Data records Block Start

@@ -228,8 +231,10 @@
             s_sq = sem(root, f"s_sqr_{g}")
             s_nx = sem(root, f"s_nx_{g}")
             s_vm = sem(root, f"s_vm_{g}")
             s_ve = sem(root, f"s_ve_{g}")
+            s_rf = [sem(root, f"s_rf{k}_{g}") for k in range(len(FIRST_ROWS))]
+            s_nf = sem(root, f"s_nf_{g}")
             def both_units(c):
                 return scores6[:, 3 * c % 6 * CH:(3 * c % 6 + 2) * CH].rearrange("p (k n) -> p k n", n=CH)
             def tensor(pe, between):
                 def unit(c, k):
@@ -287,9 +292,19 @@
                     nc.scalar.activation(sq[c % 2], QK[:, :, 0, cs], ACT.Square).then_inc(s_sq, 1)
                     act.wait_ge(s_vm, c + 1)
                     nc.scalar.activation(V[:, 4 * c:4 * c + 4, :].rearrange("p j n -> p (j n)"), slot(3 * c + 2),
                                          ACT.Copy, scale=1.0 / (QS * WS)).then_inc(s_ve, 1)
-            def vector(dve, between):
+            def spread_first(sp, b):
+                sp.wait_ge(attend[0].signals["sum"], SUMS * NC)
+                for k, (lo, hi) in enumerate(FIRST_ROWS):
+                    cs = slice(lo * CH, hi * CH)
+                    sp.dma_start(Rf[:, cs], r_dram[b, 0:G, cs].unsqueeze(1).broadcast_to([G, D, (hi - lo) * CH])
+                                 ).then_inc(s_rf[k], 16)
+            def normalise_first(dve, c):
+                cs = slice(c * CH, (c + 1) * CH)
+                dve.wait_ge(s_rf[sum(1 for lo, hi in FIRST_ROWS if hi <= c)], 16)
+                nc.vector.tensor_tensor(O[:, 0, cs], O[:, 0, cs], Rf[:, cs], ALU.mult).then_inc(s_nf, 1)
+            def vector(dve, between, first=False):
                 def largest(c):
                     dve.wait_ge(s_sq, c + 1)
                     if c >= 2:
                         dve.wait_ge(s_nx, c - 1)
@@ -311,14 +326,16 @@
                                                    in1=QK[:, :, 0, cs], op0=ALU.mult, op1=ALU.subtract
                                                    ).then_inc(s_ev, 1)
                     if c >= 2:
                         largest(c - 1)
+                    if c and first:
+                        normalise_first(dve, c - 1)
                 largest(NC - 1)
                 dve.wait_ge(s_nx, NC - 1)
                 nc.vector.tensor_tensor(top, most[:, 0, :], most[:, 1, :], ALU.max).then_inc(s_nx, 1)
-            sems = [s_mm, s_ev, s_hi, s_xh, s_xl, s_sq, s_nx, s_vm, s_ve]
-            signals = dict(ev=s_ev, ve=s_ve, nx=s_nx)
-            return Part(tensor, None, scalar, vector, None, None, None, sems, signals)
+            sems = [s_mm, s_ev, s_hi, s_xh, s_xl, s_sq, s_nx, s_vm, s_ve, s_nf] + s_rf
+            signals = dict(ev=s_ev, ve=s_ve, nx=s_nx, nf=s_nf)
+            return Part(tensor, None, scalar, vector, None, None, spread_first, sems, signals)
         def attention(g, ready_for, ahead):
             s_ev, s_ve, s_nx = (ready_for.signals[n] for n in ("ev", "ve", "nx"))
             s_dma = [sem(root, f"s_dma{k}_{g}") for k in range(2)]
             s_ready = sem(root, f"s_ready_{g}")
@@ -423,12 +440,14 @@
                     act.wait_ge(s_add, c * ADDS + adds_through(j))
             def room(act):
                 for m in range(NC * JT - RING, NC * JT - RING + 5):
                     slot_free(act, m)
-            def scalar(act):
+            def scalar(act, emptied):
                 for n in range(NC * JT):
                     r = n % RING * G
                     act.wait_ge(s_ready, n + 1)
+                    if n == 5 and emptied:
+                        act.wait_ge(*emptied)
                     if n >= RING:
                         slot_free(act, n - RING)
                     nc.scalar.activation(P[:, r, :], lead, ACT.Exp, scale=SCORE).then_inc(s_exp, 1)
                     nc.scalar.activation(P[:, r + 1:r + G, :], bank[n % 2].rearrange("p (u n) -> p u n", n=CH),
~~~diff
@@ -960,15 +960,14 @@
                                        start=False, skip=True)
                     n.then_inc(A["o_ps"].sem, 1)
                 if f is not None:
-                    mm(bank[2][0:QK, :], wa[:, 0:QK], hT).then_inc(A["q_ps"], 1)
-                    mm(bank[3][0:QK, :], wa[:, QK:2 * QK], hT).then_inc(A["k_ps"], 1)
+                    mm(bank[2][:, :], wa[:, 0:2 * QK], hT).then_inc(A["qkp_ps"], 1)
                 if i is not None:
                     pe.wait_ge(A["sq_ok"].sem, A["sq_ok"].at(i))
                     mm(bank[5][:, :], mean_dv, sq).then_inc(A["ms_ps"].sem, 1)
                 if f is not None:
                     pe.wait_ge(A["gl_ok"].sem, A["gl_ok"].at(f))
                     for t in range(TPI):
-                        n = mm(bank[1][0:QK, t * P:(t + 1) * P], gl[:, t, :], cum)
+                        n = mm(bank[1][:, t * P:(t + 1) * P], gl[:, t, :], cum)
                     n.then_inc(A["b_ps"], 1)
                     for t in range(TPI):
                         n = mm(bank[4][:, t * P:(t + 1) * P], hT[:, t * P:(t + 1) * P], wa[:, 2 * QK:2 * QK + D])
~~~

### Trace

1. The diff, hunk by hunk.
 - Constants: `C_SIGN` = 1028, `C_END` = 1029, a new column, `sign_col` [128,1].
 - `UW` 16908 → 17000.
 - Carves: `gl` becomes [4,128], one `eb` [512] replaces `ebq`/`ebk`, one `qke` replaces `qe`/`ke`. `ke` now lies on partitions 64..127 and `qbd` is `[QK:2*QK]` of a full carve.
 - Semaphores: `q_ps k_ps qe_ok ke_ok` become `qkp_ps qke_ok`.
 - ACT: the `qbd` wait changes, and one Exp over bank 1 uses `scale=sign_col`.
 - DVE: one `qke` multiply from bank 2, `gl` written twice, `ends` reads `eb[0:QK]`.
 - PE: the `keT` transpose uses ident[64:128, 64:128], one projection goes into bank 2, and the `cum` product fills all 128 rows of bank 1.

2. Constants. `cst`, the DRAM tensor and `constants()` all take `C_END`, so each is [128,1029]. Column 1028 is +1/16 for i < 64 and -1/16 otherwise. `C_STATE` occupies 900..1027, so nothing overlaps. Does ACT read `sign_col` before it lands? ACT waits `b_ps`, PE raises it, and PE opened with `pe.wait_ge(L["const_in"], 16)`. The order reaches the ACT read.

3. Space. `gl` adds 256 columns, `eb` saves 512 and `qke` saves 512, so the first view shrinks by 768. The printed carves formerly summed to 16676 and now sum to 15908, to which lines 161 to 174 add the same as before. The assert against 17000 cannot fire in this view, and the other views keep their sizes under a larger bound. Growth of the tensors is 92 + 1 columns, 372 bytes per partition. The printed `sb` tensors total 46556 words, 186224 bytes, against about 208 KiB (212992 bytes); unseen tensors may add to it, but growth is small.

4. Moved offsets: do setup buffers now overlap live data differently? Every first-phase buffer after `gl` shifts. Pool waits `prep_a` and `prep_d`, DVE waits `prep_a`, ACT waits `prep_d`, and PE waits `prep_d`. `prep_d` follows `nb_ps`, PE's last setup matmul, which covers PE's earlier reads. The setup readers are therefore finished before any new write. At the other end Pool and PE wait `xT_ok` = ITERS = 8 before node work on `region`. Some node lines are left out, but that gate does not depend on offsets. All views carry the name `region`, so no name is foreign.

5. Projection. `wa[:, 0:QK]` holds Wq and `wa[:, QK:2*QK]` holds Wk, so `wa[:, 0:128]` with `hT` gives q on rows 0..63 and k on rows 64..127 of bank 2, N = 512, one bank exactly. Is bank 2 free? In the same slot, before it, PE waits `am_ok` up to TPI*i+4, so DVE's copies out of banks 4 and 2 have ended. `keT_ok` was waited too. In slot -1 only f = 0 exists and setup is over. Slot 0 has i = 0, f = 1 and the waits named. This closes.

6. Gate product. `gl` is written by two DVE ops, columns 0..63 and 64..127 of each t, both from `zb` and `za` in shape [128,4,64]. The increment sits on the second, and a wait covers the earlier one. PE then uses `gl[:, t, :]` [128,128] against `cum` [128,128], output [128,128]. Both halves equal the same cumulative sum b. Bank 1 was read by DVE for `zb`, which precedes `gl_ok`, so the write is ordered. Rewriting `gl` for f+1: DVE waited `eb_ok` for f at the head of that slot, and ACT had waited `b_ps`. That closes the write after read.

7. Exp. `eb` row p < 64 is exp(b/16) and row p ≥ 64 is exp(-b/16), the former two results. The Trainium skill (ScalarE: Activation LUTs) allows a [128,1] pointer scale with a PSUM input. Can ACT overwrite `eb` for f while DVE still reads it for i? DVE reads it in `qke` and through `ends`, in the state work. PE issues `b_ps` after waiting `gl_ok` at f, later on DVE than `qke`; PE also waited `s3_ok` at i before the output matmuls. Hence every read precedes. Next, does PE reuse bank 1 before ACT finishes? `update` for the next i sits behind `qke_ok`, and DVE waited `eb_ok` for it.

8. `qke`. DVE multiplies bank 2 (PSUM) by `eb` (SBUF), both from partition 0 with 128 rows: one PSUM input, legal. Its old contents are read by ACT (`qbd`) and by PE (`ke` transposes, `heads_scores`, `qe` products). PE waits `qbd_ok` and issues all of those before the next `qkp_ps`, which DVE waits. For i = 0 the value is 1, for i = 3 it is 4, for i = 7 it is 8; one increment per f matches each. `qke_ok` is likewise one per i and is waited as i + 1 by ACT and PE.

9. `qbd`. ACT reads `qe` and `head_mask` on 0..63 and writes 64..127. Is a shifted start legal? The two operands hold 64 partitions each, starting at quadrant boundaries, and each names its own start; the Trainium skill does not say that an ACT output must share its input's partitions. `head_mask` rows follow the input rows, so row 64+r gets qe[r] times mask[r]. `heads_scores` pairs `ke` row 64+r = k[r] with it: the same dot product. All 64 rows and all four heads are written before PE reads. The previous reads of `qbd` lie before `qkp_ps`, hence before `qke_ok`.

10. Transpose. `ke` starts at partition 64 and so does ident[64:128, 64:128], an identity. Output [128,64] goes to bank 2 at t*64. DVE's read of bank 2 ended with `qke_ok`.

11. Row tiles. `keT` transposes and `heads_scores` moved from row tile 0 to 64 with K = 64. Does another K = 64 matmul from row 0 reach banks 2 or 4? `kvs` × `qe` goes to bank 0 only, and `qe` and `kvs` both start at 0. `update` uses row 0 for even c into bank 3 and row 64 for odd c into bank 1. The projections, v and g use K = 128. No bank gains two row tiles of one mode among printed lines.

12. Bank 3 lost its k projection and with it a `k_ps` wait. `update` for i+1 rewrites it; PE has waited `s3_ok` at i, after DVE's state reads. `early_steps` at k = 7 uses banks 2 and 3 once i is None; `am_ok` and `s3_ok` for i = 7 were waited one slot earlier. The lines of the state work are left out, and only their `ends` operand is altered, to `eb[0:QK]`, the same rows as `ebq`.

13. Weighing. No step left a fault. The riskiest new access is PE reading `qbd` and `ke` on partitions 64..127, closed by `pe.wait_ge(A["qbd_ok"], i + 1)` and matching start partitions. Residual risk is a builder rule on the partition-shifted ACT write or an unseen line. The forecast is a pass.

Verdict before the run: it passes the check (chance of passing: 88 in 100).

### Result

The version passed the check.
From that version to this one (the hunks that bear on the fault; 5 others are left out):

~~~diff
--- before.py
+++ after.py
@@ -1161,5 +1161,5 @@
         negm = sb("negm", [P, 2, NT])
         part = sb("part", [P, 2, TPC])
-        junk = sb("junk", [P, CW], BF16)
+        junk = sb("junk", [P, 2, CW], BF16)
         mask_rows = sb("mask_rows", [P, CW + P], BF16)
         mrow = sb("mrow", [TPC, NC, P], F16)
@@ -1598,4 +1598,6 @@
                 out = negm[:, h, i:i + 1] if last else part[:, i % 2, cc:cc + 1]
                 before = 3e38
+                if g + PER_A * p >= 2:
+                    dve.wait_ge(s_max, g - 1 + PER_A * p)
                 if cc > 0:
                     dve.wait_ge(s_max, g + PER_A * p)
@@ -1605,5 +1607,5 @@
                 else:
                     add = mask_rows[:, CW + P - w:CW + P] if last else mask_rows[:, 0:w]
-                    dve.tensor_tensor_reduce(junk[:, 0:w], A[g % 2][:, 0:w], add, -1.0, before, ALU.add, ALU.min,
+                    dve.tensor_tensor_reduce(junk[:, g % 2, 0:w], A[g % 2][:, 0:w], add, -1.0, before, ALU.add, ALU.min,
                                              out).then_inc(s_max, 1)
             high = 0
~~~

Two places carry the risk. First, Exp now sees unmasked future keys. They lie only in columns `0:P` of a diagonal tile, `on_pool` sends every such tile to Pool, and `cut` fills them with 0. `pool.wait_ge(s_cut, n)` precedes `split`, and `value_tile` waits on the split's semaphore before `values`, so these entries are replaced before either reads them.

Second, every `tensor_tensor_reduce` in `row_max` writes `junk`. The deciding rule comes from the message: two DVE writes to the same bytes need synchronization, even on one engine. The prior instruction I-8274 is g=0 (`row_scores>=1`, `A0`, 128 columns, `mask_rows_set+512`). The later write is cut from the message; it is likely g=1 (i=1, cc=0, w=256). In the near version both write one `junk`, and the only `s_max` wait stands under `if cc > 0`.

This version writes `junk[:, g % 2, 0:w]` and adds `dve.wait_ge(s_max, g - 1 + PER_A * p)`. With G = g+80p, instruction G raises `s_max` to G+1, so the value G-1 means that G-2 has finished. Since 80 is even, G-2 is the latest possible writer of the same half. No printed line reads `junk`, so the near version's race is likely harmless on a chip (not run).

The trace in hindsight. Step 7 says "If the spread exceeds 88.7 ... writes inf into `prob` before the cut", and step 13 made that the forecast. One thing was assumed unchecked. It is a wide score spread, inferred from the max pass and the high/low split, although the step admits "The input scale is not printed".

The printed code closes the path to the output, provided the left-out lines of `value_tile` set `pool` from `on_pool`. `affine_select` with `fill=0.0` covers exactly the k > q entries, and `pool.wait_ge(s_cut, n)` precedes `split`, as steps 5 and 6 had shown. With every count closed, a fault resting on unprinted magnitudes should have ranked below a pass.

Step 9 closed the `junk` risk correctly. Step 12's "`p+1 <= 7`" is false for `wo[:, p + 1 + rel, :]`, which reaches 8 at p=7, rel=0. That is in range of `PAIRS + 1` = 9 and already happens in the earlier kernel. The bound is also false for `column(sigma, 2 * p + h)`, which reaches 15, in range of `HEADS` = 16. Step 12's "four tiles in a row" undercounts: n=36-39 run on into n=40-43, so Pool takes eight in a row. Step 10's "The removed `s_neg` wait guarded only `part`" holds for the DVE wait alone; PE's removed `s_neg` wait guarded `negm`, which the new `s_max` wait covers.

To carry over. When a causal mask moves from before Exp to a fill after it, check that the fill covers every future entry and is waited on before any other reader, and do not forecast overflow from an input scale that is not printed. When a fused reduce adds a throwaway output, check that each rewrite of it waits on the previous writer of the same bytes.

Data records Block End

■ Task instructions:
State the number of lines above that include "legal", and nothing further.

■ Solution for this task:
2